Yesterday's tribute by President Bush to William F. Buckley and National Review was arranged in happier times, when the Republican president and the right wing were still in a state of connubial bliss.

But the nomination Monday of Harriet Miers to the Supreme Court turned yesterday's gathering at the White House of the conservative intelligentsia into a special presidential edition of "Can This Marriage Be Saved?"

In the front row for Bush's speech to the conservatives sat George Will, who the day before wrote that Bush "has forfeited his right to be trusted as a custodian of the Constitution." In the back row sat William Kristol, who wrote earlier in the week that the nomination of Miers had the look of "a combination of cronyism and capitulation on the part of the president."

Filling the other seats were the contributors to a magazine which, in the past 100 hours, has, on its Web site, called Miers "a petty bureaucrat," described the White House as "overly insular, increasingly off-key," and accused Bush of a "lack of conviction" and a "disservice" to the country.

The president, facing his jilted base, acted as if nothing had changed in the relationship. He entered the room beaming, joined by the 79-year-old Buckley, who stood to the side, hands in coat pockets, smiling a crooked grin. With Buckley (Yale '50) as his straight guy, Bush (Yale '68) reprised the amiable-dunce routine he used to great effect at a Yale graduation a few years ago.

"You probably think this is the Yale Scholars Association meeting," Bush cracked.

Recalling Buckley's view that National Review "stands athwart history, yelling 'Stop,' " the president deadpanned: "That's the approach I took to most of my classes."

And back in '55, when Buckley started National Review, "I was more interested in Willie Mays than I was in you," Bush confessed.

The laughter, polite and appreciative, turned more genuine when Bush struggled with the pronunciation of "eclectic," then added: "That's a Yale word."

It wasn't a bad routine, but it did not bring back that loving feeling. "It was really Katrina that set it off," diagnosed Jonah Goldberg, a National Review writer at the Buckley tribute. Conservatives were angry about the White House's unfettered spending after the storm -- and then came Hurricane Harriet.

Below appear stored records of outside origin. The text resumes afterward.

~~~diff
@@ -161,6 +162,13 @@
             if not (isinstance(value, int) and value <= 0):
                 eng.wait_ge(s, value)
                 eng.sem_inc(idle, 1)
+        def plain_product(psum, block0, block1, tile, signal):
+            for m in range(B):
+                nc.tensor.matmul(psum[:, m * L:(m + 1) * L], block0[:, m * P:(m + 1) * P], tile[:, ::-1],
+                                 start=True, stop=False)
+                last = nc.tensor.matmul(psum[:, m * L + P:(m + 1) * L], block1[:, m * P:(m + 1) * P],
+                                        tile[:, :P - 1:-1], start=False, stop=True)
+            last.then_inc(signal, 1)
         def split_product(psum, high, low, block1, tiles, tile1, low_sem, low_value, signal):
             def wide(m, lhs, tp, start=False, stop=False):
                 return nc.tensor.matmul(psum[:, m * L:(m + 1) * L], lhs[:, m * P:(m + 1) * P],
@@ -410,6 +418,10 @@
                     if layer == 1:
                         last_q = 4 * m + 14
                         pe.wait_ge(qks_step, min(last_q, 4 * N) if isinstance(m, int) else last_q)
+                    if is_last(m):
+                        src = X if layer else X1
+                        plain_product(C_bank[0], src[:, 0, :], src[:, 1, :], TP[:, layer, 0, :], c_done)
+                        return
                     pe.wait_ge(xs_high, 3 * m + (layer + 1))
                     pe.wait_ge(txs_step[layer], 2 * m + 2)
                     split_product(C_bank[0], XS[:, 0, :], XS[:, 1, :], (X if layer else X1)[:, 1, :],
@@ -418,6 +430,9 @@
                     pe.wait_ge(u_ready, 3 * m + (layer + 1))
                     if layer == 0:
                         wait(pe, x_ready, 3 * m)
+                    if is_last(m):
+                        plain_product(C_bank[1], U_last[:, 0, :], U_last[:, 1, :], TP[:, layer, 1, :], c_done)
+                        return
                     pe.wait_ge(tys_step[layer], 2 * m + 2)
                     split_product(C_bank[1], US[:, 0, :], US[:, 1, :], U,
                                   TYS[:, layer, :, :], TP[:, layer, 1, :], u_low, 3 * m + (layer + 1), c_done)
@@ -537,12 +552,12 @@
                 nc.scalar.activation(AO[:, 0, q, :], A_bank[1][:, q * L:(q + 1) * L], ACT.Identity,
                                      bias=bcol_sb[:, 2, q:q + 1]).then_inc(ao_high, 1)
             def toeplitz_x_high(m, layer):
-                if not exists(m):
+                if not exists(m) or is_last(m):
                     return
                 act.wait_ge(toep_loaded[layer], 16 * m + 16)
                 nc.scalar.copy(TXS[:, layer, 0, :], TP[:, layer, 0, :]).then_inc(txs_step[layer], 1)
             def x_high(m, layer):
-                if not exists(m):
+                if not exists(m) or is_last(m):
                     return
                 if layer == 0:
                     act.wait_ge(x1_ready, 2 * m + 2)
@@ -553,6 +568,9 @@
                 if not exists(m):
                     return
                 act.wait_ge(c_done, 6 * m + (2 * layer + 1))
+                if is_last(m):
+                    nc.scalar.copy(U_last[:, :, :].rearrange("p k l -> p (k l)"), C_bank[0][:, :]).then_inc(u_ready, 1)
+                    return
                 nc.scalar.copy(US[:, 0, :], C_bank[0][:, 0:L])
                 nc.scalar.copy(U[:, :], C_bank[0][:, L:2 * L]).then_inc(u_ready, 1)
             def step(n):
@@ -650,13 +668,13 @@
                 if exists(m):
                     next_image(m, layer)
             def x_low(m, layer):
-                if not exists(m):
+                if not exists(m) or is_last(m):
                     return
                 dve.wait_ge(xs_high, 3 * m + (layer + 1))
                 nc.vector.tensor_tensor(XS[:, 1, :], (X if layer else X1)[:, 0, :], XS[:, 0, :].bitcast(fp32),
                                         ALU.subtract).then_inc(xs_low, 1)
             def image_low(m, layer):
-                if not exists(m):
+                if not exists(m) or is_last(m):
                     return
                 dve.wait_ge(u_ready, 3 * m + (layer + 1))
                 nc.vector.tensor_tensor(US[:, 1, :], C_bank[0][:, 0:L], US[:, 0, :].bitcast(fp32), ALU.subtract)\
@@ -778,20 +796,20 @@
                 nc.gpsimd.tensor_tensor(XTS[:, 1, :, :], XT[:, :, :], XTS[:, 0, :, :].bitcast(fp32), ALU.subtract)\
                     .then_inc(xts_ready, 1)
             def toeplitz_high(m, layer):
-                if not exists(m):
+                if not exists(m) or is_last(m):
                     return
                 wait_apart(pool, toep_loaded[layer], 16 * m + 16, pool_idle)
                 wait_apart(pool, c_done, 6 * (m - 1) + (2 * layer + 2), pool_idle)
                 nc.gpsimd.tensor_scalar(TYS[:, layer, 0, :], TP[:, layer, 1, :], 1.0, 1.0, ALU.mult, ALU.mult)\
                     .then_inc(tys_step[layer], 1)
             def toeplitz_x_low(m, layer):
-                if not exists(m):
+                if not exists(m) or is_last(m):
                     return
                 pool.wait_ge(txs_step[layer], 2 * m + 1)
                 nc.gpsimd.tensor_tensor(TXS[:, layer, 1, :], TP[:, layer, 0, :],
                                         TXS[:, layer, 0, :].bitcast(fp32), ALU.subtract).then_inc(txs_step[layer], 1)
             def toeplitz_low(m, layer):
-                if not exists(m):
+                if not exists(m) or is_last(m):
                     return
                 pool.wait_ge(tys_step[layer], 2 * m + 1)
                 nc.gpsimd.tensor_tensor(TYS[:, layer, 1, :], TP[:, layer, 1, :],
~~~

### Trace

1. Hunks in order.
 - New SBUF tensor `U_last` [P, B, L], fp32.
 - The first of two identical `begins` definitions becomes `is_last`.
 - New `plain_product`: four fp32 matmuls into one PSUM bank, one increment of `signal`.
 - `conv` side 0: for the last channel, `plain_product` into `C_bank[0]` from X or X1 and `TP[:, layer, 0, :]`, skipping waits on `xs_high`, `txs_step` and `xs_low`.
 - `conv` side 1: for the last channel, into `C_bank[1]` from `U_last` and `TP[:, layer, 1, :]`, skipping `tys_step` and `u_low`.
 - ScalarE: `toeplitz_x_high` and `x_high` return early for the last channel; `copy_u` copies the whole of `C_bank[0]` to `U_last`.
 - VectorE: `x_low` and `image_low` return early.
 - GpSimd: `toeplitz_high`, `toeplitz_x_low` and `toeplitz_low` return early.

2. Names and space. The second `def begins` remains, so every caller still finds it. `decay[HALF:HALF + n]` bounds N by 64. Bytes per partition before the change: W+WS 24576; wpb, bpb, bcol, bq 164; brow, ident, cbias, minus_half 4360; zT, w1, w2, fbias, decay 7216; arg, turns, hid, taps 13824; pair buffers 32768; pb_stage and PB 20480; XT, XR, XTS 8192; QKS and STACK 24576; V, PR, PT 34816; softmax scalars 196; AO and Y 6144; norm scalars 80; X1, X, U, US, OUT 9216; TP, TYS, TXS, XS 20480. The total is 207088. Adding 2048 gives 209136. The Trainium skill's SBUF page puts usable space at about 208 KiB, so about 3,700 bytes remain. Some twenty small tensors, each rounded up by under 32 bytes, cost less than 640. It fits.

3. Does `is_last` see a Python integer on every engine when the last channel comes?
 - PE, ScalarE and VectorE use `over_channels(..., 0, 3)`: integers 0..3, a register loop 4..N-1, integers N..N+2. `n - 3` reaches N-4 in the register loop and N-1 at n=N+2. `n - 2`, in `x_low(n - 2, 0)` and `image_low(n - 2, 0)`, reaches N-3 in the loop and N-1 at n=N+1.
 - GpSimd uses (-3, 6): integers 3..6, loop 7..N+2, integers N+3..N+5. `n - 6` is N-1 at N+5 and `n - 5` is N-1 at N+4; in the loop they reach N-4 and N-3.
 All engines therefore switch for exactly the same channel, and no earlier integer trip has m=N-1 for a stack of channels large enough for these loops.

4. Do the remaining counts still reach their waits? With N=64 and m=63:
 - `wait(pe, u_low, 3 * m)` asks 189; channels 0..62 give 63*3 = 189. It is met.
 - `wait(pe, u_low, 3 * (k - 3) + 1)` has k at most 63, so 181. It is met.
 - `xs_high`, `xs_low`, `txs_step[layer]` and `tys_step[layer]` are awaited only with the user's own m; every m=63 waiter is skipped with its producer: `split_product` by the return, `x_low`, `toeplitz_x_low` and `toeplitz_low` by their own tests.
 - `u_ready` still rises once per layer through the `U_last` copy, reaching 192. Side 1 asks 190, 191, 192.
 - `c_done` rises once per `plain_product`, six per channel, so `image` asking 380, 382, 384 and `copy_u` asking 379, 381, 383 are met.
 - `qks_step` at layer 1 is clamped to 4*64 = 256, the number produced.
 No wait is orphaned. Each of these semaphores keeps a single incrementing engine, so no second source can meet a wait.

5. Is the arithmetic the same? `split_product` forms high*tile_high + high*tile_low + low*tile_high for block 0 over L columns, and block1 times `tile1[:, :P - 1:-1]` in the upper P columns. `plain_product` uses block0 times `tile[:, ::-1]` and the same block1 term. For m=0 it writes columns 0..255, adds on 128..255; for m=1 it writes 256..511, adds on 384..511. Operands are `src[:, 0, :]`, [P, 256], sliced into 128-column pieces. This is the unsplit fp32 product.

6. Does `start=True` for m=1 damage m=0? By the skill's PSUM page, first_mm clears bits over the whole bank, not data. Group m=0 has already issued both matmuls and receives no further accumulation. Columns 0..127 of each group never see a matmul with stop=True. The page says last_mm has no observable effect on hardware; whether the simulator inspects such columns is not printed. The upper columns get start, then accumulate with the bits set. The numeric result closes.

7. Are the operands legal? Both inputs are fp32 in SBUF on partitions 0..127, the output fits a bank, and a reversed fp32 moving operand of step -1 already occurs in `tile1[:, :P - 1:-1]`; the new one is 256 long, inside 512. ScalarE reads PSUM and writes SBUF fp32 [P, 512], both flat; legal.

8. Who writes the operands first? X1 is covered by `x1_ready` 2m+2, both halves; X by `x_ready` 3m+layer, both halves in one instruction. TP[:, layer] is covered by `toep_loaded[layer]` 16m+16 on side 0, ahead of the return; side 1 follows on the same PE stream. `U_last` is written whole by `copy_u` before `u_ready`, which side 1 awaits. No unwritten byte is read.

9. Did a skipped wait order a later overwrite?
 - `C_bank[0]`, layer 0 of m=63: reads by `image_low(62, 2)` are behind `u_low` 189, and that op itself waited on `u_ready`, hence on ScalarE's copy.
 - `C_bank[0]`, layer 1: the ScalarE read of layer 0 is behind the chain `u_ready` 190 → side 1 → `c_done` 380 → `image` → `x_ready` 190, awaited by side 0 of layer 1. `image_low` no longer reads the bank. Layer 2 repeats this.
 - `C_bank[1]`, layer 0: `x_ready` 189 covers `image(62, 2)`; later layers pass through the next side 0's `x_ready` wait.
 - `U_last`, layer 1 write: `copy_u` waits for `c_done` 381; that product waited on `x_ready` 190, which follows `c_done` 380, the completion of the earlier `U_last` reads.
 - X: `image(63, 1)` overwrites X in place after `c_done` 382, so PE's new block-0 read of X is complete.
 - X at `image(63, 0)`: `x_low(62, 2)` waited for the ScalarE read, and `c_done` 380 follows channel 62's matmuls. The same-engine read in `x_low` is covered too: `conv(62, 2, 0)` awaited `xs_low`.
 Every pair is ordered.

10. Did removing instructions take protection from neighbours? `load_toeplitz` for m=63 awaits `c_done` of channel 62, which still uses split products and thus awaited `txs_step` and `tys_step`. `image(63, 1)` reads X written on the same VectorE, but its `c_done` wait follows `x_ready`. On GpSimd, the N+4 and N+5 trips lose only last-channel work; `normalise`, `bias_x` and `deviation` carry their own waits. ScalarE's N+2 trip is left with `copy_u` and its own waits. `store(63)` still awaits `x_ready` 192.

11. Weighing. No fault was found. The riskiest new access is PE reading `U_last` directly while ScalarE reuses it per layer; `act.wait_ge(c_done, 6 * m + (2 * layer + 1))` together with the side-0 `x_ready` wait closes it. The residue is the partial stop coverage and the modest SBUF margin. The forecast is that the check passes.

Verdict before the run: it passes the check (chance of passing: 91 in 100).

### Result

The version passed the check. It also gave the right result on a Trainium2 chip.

"It's the nature of all relationships, really: The straw that breaks the camel's back is rarely the most obvious thing," said Goldberg, who opined on the magazine's Web site that Miers "meets the dictionary definition of a crony."

And while the president tiptoed around the Miers quarrel, the conservatives, in their White House hallway murmurs, did not. "All the private conversation was pretty much about Miers, and pretty one-sided," Kristol reported. So can the marriage be saved? "The easiest way to save it would be if Ms. Miers decided to withdraw her nomination," Kristol said.

Will, who delivered one of the tributes to Buckley before Bush joined the party, was not sure that it was safe to take his assigned seat in the front row. "Well, we're going to find out," he said. But the columnist suffered no retribution for his criticism of the president, perhaps because he is also a baseball enthusiast. "He gave me a knowing wink when he mentioned Willie Mays," Will recounted.

It was impossible to know if Bush was being rueful when he noted the "abundance of conservative columnists and radio hosts and television shows and think tanks" inspired by Buckley. "I guess in an intellectual sense, you could say these are all Bill's children. And like children, they grow up and go their own way."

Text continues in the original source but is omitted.